I look down my body, and I realize...it's there. I have a body and it is mine. I have a body and do not understand its power or potential or the invisible stories pressing at my skin. I desperately want to move.
Next up? Judson Dance Theater's Steve Paxton, a guest artist at Hampshire. "I am the bastard child of Steve Paxton and Trisha Brown," Petronio will tell us later on, citing his two greatest influences. Brown is, after all, the woman for whom he harnessed up and walked down the wall of a 14th Century French monastery (Man Walking Down the Side of a Building), a feat he repeated a few years ago at the Whitney Museum.

But there's still a lot of getting there until he's there. Petronio takes us along on an adventurous hitchhiking trip through Canada and the West Coast. The young man, exposed to the rigors of nature and the unpredictability of the human animal--enjoyed unexpected kindness of strangers along the way, the occasional minor bummer and one hugely, hugely major one. He's headstrong and lucky and an Aries, and maybe only an Aries would attempt this type of trip in this type of way--"Like all good Aries, I must try to try on every possible lifestyle as my next incarnation"--and get through intact.

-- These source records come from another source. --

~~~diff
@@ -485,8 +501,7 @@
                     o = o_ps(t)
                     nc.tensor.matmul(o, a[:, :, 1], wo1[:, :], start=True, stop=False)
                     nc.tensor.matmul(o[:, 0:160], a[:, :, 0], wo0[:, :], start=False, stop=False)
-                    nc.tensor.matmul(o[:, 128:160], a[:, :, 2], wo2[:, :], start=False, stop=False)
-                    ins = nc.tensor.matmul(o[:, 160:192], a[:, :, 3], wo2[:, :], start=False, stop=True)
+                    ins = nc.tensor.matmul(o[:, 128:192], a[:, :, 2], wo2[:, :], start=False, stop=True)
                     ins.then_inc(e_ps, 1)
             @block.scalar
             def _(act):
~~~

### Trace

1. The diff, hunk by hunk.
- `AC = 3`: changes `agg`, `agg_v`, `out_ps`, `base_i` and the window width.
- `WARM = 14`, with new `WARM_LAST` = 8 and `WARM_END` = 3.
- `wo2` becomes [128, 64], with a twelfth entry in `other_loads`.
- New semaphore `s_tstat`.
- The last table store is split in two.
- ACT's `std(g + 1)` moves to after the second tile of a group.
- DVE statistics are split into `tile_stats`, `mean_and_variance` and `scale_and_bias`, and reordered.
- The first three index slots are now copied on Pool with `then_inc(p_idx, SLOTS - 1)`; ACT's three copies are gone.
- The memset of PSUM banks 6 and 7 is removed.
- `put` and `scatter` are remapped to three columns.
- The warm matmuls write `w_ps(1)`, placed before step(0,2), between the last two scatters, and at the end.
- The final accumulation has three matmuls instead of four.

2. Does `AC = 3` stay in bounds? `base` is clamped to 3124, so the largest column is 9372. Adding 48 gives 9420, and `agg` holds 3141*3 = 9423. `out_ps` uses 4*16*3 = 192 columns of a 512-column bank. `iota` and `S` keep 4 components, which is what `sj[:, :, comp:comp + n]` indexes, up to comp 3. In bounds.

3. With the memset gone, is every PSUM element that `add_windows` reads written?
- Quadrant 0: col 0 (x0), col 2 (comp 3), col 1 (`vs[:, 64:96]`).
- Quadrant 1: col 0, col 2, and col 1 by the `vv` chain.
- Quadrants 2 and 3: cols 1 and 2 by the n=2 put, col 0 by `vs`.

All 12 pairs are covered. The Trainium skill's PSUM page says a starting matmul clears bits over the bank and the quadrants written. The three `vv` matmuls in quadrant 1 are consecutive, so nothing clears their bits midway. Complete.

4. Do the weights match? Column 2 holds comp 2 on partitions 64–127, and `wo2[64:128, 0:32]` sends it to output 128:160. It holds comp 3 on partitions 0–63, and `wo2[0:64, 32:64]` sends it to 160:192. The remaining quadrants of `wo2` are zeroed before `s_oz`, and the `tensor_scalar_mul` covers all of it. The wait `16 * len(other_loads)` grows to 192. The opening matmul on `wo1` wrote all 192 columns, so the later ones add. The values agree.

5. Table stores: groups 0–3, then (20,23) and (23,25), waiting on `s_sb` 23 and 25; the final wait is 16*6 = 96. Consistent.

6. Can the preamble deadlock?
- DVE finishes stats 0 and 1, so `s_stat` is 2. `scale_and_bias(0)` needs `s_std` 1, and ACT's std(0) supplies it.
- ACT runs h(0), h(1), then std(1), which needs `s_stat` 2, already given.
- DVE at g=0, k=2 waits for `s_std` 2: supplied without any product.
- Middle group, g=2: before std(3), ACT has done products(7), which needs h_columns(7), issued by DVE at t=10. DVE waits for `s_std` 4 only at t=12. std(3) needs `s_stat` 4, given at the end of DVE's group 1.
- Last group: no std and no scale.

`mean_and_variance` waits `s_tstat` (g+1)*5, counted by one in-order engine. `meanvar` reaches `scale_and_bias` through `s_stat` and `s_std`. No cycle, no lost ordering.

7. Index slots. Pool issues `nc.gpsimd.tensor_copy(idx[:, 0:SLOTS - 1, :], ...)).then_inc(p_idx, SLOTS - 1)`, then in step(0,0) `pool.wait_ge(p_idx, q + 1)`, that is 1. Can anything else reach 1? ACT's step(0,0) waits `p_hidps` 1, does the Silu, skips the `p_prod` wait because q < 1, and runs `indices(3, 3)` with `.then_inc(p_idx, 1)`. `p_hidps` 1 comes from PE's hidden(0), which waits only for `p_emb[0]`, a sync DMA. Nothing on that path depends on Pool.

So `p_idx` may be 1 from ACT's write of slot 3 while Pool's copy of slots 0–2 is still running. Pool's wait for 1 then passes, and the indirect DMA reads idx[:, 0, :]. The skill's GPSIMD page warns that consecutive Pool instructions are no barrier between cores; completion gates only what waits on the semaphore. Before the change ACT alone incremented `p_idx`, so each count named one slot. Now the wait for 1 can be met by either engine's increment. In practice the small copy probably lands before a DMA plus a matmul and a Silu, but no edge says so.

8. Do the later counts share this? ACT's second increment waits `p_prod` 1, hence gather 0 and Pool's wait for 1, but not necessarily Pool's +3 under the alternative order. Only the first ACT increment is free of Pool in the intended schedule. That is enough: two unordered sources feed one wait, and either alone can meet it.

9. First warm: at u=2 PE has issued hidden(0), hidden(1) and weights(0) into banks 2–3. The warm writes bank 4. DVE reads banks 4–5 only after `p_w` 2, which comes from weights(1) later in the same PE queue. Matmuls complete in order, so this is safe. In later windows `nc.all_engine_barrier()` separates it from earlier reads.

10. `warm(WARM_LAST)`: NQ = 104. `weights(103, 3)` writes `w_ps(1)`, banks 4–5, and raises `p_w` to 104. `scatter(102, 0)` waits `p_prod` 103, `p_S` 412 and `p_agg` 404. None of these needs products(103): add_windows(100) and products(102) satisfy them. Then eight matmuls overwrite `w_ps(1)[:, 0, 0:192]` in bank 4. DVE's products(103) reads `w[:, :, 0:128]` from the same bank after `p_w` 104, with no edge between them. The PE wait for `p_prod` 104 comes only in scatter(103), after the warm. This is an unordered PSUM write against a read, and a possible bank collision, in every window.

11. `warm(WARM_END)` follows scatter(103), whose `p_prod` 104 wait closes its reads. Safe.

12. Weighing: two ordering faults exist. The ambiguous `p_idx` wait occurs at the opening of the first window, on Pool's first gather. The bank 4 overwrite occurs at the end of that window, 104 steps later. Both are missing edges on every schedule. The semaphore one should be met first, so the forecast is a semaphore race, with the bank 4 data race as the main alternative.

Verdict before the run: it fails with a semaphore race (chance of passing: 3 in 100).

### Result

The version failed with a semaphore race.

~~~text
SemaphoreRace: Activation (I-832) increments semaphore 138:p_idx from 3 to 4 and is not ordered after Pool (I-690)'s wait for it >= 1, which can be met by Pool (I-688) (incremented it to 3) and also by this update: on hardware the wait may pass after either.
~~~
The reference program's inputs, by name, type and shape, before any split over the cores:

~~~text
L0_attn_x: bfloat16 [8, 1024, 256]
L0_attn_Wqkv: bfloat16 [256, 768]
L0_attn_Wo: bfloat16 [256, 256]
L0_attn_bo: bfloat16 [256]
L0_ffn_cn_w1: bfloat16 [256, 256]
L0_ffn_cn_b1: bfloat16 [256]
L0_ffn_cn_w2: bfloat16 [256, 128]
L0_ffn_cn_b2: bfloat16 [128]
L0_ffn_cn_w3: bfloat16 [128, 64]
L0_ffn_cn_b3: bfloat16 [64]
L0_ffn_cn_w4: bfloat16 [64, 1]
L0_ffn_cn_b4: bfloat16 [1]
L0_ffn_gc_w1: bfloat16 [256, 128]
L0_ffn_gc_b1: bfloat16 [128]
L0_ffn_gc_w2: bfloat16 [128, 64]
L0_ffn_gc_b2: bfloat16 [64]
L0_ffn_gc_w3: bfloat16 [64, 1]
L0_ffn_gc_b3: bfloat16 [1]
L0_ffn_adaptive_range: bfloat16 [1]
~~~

Petronio made it through a lot of stuff intact--personal losses, the early years of the AIDS crisis, displacement, along with a lot of other artists, from a gentrifying SoHo, 9/11, a sex-and-drugs lifestyle that could make a rock star look like a rank amateur.
You see the dancer leap and bound, defy gravity and press the boundaries of human movement possibility, yet the mechanics and sensations of these efforts are for the most part concealed. In the mainstream forms of dance, artists often paint a smile over the top of Herculean efforts, but their soul is gritting and grimacing for dear life. The dancer has come to represent the ethereal, outside the law of physics, but we live on the earth and the pull of gravity is definitive. We work with it, attempt to defy it, and yes, we eat real food, pant, smoke, drink, eliminate, copulate, get married, divorced, addicted and healed. We are human. We sometimes break. And it all hurts at some point or another. And we all do something to deal with that pain. Some more than others.
He has chosen to reveal the pull of gravity and the mechanics of living, to conceal nothing, whether it be a personal lapse or a controversial opinion. And with it all, his story provides the kind of energetic rush one comes to expect from his work on the stage.